* **WHAT IS NEEDED**:
Every entry must come back exactly as it was written.

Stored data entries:
▶

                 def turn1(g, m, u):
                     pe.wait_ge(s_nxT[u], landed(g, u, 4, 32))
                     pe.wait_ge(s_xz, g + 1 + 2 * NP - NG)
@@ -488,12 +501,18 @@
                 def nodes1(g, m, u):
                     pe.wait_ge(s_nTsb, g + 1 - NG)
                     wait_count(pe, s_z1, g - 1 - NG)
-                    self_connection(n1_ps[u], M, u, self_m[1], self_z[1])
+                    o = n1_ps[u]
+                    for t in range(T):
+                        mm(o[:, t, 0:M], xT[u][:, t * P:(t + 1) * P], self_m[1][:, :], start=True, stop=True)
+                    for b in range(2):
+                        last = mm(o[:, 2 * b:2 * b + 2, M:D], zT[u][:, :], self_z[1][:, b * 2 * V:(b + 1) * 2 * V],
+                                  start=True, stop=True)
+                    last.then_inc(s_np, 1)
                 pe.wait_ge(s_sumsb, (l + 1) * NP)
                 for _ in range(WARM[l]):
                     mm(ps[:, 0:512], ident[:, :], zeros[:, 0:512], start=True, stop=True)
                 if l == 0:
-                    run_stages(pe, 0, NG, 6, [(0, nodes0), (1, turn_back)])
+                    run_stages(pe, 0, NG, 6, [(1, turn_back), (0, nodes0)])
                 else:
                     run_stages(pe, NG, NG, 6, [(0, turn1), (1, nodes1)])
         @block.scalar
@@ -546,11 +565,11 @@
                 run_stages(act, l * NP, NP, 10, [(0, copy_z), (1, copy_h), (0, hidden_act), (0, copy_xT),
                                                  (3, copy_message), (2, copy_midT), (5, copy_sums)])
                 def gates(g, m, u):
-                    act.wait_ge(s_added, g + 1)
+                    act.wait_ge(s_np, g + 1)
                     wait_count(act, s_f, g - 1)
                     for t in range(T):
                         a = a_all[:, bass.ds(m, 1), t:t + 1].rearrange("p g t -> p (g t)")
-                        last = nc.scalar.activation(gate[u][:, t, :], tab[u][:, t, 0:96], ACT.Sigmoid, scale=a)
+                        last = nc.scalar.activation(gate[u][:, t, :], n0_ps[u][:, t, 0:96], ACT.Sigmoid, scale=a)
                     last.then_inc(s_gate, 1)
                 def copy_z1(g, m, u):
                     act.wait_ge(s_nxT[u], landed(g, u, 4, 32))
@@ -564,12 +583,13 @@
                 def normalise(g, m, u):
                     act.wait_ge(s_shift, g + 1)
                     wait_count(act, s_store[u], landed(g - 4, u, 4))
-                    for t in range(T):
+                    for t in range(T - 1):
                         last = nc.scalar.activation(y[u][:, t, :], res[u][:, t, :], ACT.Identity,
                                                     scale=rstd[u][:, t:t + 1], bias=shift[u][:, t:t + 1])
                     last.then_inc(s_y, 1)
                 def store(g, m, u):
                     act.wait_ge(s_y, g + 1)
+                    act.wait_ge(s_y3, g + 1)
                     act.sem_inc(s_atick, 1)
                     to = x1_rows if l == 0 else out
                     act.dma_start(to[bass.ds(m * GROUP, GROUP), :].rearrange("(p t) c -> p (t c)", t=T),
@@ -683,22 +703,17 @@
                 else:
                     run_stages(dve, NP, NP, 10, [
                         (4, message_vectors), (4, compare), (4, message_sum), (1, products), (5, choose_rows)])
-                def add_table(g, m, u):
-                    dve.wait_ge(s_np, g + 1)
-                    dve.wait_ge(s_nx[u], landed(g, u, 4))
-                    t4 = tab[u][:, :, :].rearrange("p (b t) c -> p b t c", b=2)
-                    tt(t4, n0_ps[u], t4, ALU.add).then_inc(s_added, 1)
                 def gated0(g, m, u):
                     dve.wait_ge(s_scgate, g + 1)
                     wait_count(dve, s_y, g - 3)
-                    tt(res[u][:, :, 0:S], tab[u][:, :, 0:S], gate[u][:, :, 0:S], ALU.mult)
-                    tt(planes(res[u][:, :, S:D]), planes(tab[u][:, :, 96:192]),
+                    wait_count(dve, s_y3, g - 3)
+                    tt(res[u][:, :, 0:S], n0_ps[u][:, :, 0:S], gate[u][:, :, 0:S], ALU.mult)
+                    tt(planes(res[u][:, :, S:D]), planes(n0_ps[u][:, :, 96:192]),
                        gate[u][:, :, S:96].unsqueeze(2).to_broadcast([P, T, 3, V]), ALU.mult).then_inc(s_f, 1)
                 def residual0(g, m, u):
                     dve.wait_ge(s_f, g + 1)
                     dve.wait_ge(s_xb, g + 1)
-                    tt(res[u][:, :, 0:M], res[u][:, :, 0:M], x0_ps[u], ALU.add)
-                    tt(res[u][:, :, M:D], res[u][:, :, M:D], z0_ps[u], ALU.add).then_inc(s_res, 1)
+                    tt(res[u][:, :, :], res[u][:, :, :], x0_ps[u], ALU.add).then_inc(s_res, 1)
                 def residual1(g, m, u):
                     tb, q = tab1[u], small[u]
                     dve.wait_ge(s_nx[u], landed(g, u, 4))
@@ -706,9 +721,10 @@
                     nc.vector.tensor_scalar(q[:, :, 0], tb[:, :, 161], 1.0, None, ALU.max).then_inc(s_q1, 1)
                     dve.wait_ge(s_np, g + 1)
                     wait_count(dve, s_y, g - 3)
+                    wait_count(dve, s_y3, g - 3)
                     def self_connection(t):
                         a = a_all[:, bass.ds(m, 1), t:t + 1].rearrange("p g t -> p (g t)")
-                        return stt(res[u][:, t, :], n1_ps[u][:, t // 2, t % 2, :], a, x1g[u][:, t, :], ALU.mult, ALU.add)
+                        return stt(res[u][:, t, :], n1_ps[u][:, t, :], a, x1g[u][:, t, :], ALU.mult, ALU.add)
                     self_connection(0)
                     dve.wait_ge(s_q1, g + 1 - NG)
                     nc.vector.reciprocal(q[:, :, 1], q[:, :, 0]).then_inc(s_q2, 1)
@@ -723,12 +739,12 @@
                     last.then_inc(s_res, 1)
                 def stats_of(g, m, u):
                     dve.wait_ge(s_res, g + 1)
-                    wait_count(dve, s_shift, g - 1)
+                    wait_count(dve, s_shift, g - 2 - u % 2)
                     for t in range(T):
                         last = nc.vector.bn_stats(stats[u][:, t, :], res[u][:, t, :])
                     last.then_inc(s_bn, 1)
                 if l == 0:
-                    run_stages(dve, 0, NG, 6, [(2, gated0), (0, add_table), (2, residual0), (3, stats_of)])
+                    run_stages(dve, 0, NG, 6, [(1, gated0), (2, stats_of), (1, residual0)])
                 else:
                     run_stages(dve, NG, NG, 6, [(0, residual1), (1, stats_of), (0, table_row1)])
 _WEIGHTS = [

◀

* **TASK RESULT**:
                 def turn1(g, m, u):
                     pe.wait_ge(s_nxT[u], landed(g, u, 4, 32))
                     pe.wait_ge(s_xz, g + 1 + 2 * NP - NG)
@@ -488,12 +501,18 @@
                 def nodes1(g, m, u):
                     pe.wait_ge(s_nTsb, g + 1 - NG)
                     wait_count(pe, s_z1, g - 1 - NG)
-                    self_connection(n1_ps[u], M, u, self_m[1], self_z[1])
+                    o = n1_ps[u]
+                    for t in range(T):
+                        mm(o[:, t, 0:M], xT[u][:, t * P:(t + 1) * P], self_m[1][:, :], start=True, stop=True)
+                    for b in range(2):
+                        last = mm(o[:, 2 * b:2 * b + 2, M:D], zT[u][:, :], self_z[1][:, b * 2 * V:(b + 1) * 2 * V],
+                                  start=True, stop=True)
+                    last.then_inc(s_np, 1)
                 pe.wait_ge(s_sumsb, (l + 1) * NP)
                 for _ in range(WARM[l]):
                     mm(ps[:, 0:512], ident[:, :], zeros[:, 0:512], start=True, stop=True)
                 if l == 0:
-                    run_stages(pe, 0, NG, 6, [(0, nodes0), (1, turn_back)])
+                    run_stages(pe, 0, NG, 6, [(1, turn_back), (0, nodes0)])
                 else:
                     run_stages(pe, NG, NG, 6, [(0, turn1), (1, nodes1)])
         @block.scalar
@@ -546,11 +565,11 @@
                 run_stages(act, l * NP, NP, 10, [(0, copy_z), (1, copy_h), (0, hidden_act), (0, copy_xT),
                                                  (3, copy_message), (2, copy_midT), (5, copy_sums)])
                 def gates(g, m, u):
-                    act.wait_ge(s_added, g + 1)
+                    act.wait_ge(s_np, g + 1)
                     wait_count(act, s_f, g - 1)
                     for t in range(T):
                         a = a_all[:, bass.ds(m, 1), t:t + 1].rearrange("p g t -> p (g t)")
-                        last = nc.scalar.activation(gate[u][:, t, :], tab[u][:, t, 0:96], ACT.Sigmoid, scale=a)
+                        last = nc.scalar.activation(gate[u][:, t, :], n0_ps[u][:, t, 0:96], ACT.Sigmoid, scale=a)
                     last.then_inc(s_gate, 1)
                 def copy_z1(g, m, u):
                     act.wait_ge(s_nxT[u], landed(g, u, 4, 32))
@@ -564,12 +583,13 @@
                 def normalise(g, m, u):
                     act.wait_ge(s_shift, g + 1)
                     wait_count(act, s_store[u], landed(g - 4, u, 4))
-                    for t in range(T):
+                    for t in range(T - 1):
                         last = nc.scalar.activation(y[u][:, t, :], res[u][:, t, :], ACT.Identity,
                                                     scale=rstd[u][:, t:t + 1], bias=shift[u][:, t:t + 1])
                     last.then_inc(s_y, 1)
                 def store(g, m, u):
                     act.wait_ge(s_y, g + 1)
+                    act.wait_ge(s_y3, g + 1)
                     act.sem_inc(s_atick, 1)
                     to = x1_rows if l == 0 else out
                     act.dma_start(to[bass.ds(m * GROUP, GROUP), :].rearrange("(p t) c -> p (t c)", t=T),
@@ -683,22 +703,17 @@
                 else:
                     run_stages(dve, NP, NP, 10, [
                         (4, message_vectors), (4, compare), (4, message_sum), (1, products), (5, choose_rows)])
-                def add_table(g, m, u):
-                    dve.wait_ge(s_np, g + 1)
-                    dve.wait_ge(s_nx[u], landed(g, u, 4))
-                    t4 = tab[u][:, :, :].rearrange("p (b t) c -> p b t c", b=2)
-                    tt(t4, n0_ps[u], t4, ALU.add).then_inc(s_added, 1)
                 def gated0(g, m, u):
                     dve.wait_ge(s_scgate, g + 1)
                     wait_count(dve, s_y, g - 3)
-                    tt(res[u][:, :, 0:S], tab[u][:, :, 0:S], gate[u][:, :, 0:S], ALU.mult)
-                    tt(planes(res[u][:, :, S:D]), planes(tab[u][:, :, 96:192]),
+                    wait_count(dve, s_y3, g - 3)
+                    tt(res[u][:, :, 0:S], n0_ps[u][:, :, 0:S], gate[u][:, :, 0:S], ALU.mult)
+                    tt(planes(res[u][:, :, S:D]), planes(n0_ps[u][:, :, 96:192]),
                        gate[u][:, :, S:96].unsqueeze(2).to_broadcast([P, T, 3, V]), ALU.mult).then_inc(s_f, 1)
                 def residual0(g, m, u):
                     dve.wait_ge(s_f, g + 1)
                     dve.wait_ge(s_xb, g + 1)
-                    tt(res[u][:, :, 0:M], res[u][:, :, 0:M], x0_ps[u], ALU.add)
-                    tt(res[u][:, :, M:D], res[u][:, :, M:D], z0_ps[u], ALU.add).then_inc(s_res, 1)
+                    tt(res[u][:, :, :], res[u][:, :, :], x0_ps[u], ALU.add).then_inc(s_res, 1)
                 def residual1(g, m, u):
                     tb, q = tab1[u], small[u]
                     dve.wait_ge(s_nx[u], landed(g, u, 4))
@@ -706,9 +721,10 @@
                     nc.vector.tensor_scalar(q[:, :, 0], tb[:, :, 161], 1.0, None, ALU.max).then_inc(s_q1, 1)
                     dve.wait_ge(s_np, g + 1)
                     wait_count(dve, s_y, g - 3)
+                    wait_count(dve, s_y3, g - 3)
                     def self_connection(t):
                         a = a_all[:, bass.ds(m, 1), t:t + 1].rearrange("p g t -> p (g t)")
-                        return stt(res[u][:, t, :], n1_ps[u][:, t // 2, t % 2, :], a, x1g[u][:, t, :], ALU.mult, ALU.add)
+                        return stt(res[u][:, t, :], n1_ps[u][:, t, :], a, x1g[u][:, t, :], ALU.mult, ALU.add)
                     self_connection(0)
                     dve.wait_ge(s_q1, g + 1 - NG)
                     nc.vector.reciprocal(q[:, :, 1], q[:, :, 0]).then_inc(s_q2, 1)
@@ -723,12 +739,12 @@
                     last.then_inc(s_res, 1)
                 def stats_of(g, m, u):
                     dve.wait_ge(s_res, g + 1)
-                    wait_count(dve, s_shift, g - 1)
+                    wait_count(dve, s_shift, g - 2 - u % 2)
                     for t in range(T):
                         last = nc.vector.bn_stats(stats[u][:, t, :], res[u][:, t, :])
                     last.then_inc(s_bn, 1)
                 if l == 0:
-                    run_stages(dve, 0, NG, 6, [(2, gated0), (0, add_table), (2, residual0), (3, stats_of)])
+                    run_stages(dve, 0, NG, 6, [(1, gated0), (2, stats_of), (1, residual0)])
                 else:
                     run_stages(dve, NG, NG, 6, [(0, residual1), (1, stats_of), (0, table_row1)])
 _WEIGHTS = [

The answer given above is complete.